**Problem description:** Without omitting anything, retype the data that follows.

[Records contained in a dataset]
- - - -

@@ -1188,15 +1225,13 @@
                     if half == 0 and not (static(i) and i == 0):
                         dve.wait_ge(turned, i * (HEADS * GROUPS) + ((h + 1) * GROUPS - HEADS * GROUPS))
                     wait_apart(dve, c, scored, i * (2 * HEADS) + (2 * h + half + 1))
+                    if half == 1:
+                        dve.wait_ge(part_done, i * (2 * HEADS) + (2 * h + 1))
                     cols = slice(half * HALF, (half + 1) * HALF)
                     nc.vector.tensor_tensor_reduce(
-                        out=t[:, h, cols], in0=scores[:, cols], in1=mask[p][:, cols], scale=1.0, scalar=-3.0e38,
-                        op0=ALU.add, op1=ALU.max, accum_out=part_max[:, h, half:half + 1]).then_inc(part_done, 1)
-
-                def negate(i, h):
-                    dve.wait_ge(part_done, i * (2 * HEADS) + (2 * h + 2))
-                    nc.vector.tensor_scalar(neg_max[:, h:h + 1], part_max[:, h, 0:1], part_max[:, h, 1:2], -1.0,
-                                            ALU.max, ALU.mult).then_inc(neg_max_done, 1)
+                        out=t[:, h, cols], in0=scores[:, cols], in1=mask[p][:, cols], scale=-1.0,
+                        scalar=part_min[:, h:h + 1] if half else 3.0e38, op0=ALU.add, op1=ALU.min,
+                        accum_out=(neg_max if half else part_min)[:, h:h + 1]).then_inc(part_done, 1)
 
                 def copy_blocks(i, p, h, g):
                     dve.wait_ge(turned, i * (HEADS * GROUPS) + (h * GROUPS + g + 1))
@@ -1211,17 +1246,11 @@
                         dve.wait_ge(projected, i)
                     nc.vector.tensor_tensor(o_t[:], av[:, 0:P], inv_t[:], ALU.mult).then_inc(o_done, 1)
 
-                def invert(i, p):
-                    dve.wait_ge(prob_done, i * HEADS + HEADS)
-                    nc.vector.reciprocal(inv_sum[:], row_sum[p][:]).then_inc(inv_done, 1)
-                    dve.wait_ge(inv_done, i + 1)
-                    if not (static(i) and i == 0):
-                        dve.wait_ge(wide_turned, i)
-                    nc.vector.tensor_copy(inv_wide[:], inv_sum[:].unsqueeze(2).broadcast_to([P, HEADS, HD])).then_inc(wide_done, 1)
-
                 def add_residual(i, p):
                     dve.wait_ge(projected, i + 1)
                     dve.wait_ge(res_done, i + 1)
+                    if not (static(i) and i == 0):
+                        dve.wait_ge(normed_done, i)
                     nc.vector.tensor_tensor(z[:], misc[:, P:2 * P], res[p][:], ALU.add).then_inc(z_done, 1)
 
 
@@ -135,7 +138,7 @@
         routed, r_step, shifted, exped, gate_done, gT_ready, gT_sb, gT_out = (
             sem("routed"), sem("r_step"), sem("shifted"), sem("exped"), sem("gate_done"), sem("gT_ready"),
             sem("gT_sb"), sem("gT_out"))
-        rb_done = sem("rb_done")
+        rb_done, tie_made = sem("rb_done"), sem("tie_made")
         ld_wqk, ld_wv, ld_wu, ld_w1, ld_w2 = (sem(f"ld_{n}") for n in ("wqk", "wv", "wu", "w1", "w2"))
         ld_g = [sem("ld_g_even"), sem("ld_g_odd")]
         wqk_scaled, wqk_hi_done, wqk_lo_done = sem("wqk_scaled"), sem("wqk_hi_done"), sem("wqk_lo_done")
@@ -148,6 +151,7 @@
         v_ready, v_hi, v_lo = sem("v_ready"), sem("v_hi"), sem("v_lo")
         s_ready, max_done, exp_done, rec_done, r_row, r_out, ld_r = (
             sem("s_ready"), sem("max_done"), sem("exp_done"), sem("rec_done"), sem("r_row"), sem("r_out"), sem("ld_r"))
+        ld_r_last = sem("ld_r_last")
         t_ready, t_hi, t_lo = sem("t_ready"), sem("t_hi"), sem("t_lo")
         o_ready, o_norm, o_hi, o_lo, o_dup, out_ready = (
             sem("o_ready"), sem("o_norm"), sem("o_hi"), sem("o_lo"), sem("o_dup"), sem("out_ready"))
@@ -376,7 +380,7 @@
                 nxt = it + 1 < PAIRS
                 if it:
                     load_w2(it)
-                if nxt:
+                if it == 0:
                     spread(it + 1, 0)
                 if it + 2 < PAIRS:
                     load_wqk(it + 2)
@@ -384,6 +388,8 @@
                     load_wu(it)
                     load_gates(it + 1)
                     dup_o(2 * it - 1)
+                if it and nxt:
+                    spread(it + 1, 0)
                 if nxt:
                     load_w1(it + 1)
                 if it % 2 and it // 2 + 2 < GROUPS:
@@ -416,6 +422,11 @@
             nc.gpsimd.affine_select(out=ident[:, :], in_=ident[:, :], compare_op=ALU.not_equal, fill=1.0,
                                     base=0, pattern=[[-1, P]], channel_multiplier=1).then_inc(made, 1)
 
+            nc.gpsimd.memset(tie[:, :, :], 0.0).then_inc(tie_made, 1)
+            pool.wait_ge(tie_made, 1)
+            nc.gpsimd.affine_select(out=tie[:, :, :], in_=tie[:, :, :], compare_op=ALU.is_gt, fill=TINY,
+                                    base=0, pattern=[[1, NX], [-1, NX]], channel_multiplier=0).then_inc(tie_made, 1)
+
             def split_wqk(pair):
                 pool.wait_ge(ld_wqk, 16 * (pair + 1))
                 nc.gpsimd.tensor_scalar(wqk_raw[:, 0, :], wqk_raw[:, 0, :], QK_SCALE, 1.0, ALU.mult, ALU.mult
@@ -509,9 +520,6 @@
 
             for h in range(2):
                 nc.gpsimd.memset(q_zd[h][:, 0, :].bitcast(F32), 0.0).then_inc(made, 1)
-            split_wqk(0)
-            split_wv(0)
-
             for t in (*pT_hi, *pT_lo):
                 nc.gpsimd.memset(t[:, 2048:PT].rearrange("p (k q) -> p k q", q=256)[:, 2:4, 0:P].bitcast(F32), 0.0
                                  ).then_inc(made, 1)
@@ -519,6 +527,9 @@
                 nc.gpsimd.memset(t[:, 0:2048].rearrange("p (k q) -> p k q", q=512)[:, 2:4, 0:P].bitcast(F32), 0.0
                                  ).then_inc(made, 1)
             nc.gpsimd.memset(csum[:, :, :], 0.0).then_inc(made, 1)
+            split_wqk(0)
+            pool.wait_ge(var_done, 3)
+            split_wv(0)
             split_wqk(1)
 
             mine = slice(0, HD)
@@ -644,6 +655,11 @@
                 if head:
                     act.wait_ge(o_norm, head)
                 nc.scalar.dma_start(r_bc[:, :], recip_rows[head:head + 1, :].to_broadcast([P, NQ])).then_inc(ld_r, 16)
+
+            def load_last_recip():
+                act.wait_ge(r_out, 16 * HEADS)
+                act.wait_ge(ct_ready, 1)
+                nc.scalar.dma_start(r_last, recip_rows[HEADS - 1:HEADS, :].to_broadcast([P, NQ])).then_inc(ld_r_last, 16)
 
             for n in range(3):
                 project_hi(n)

- - - -

**Result for this exercise:**
@@ -1188,15 +1225,13 @@
                     if half == 0 and not (static(i) and i == 0):
                         dve.wait_ge(turned, i * (HEADS * GROUPS) + ((h + 1) * GROUPS - HEADS * GROUPS))
                     wait_apart(dve, c, scored, i * (2 * HEADS) + (2 * h + half + 1))
+                    if half == 1:
+                        dve.wait_ge(part_done, i * (2 * HEADS) + (2 * h + 1))
                     cols = slice(half * HALF, (half + 1) * HALF)
                     nc.vector.tensor_tensor_reduce(
-                        out=t[:, h, cols], in0=scores[:, cols], in1=mask[p][:, cols], scale=1.0, scalar=-3.0e38,
-                        op0=ALU.add, op1=ALU.max, accum_out=part_max[:, h, half:half + 1]).then_inc(part_done, 1)
-
-                def negate(i, h):
-                    dve.wait_ge(part_done, i * (2 * HEADS) + (2 * h + 2))
-                    nc.vector.tensor_scalar(neg_max[:, h:h + 1], part_max[:, h, 0:1], part_max[:, h, 1:2], -1.0,
-                                            ALU.max, ALU.mult).then_inc(neg_max_done, 1)
+                        out=t[:, h, cols], in0=scores[:, cols], in1=mask[p][:, cols], scale=-1.0,
+                        scalar=part_min[:, h:h + 1] if half else 3.0e38, op0=ALU.add, op1=ALU.min,
+                        accum_out=(neg_max if half else part_min)[:, h:h + 1]).then_inc(part_done, 1)
 
                 def copy_blocks(i, p, h, g):
                     dve.wait_ge(turned, i * (HEADS * GROUPS) + (h * GROUPS + g + 1))
@@ -1211,17 +1246,11 @@
                         dve.wait_ge(projected, i)
                     nc.vector.tensor_tensor(o_t[:], av[:, 0:P], inv_t[:], ALU.mult).then_inc(o_done, 1)
 
-                def invert(i, p):
-                    dve.wait_ge(prob_done, i * HEADS + HEADS)
-                    nc.vector.reciprocal(inv_sum[:], row_sum[p][:]).then_inc(inv_done, 1)
-                    dve.wait_ge(inv_done, i + 1)
-                    if not (static(i) and i == 0):
-                        dve.wait_ge(wide_turned, i)
-                    nc.vector.tensor_copy(inv_wide[:], inv_sum[:].unsqueeze(2).broadcast_to([P, HEADS, HD])).then_inc(wide_done, 1)
-
                 def add_residual(i, p):
                     dve.wait_ge(projected, i + 1)
                     dve.wait_ge(res_done, i + 1)
+                    if not (static(i) and i == 0):
+                        dve.wait_ge(normed_done, i)
                     nc.vector.tensor_tensor(z[:], misc[:, P:2 * P], res[p][:], ALU.add).then_inc(z_done, 1)
 
 
@@ -135,7 +138,7 @@
         routed, r_step, shifted, exped, gate_done, gT_ready, gT_sb, gT_out = (
             sem("routed"), sem("r_step"), sem("shifted"), sem("exped"), sem("gate_done"), sem("gT_ready"),
             sem("gT_sb"), sem("gT_out"))
-        rb_done = sem("rb_done")
+        rb_done, tie_made = sem("rb_done"), sem("tie_made")
         ld_wqk, ld_wv, ld_wu, ld_w1, ld_w2 = (sem(f"ld_{n}") for n in ("wqk", "wv", "wu", "w1", "w2"))
         ld_g = [sem("ld_g_even"), sem("ld_g_odd")]
         wqk_scaled, wqk_hi_done, wqk_lo_done = sem("wqk_scaled"), sem("wqk_hi_done"), sem("wqk_lo_done")
@@ -148,6 +151,7 @@
         v_ready, v_hi, v_lo = sem("v_ready"), sem("v_hi"), sem("v_lo")
         s_ready, max_done, exp_done, rec_done, r_row, r_out, ld_r = (
             sem("s_ready"), sem("max_done"), sem("exp_done"), sem("rec_done"), sem("r_row"), sem("r_out"), sem("ld_r"))
+        ld_r_last = sem("ld_r_last")
         t_ready, t_hi, t_lo = sem("t_ready"), sem("t_hi"), sem("t_lo")
         o_ready, o_norm, o_hi, o_lo, o_dup, out_ready = (
             sem("o_ready"), sem("o_norm"), sem("o_hi"), sem("o_lo"), sem("o_dup"), sem("out_ready"))
@@ -376,7 +380,7 @@
                 nxt = it + 1 < PAIRS
                 if it:
                     load_w2(it)
-                if nxt:
+                if it == 0:
                     spread(it + 1, 0)
                 if it + 2 < PAIRS:
                     load_wqk(it + 2)
@@ -384,6 +388,8 @@
                     load_wu(it)
                     load_gates(it + 1)
                     dup_o(2 * it - 1)
+                if it and nxt:
+                    spread(it + 1, 0)
                 if nxt:
                     load_w1(it + 1)
                 if it % 2 and it // 2 + 2 < GROUPS:
@@ -416,6 +422,11 @@
             nc.gpsimd.affine_select(out=ident[:, :], in_=ident[:, :], compare_op=ALU.not_equal, fill=1.0,
                                     base=0, pattern=[[-1, P]], channel_multiplier=1).then_inc(made, 1)
 
+            nc.gpsimd.memset(tie[:, :, :], 0.0).then_inc(tie_made, 1)
+            pool.wait_ge(tie_made, 1)
+            nc.gpsimd.affine_select(out=tie[:, :, :], in_=tie[:, :, :], compare_op=ALU.is_gt, fill=TINY,
+                                    base=0, pattern=[[1, NX], [-1, NX]], channel_multiplier=0).then_inc(tie_made, 1)
+
             def split_wqk(pair):
                 pool.wait_ge(ld_wqk, 16 * (pair + 1))
                 nc.gpsimd.tensor_scalar(wqk_raw[:, 0, :], wqk_raw[:, 0, :], QK_SCALE, 1.0, ALU.mult, ALU.mult
@@ -509,9 +520,6 @@
 
             for h in range(2):
                 nc.gpsimd.memset(q_zd[h][:, 0, :].bitcast(F32), 0.0).then_inc(made, 1)
-            split_wqk(0)
-            split_wv(0)
-
             for t in (*pT_hi, *pT_lo):
                 nc.gpsimd.memset(t[:, 2048:PT].rearrange("p (k q) -> p k q", q=256)[:, 2:4, 0:P].bitcast(F32), 0.0
                                  ).then_inc(made, 1)
@@ -519,6 +527,9 @@
                 nc.gpsimd.memset(t[:, 0:2048].rearrange("p (k q) -> p k q", q=512)[:, 2:4, 0:P].bitcast(F32), 0.0
                                  ).then_inc(made, 1)
             nc.gpsimd.memset(csum[:, :, :], 0.0).then_inc(made, 1)
+            split_wqk(0)
+            pool.wait_ge(var_done, 3)
+            split_wv(0)
             split_wqk(1)
 
             mine = slice(0, HD)
@@ -644,6 +655,11 @@
                 if head:
                     act.wait_ge(o_norm, head)
                 nc.scalar.dma_start(r_bc[:, :], recip_rows[head:head + 1, :].to_broadcast([P, NQ])).then_inc(ld_r, 16)
+
+            def load_last_recip():
+                act.wait_ge(r_out, 16 * HEADS)
+                act.wait_ge(ct_ready, 1)
+                nc.scalar.dma_start(r_last, recip_rows[HEADS - 1:HEADS, :].to_broadcast([P, NQ])).then_inc(ld_r_last, 16)
 
             for n in range(3):
                 project_hi(n)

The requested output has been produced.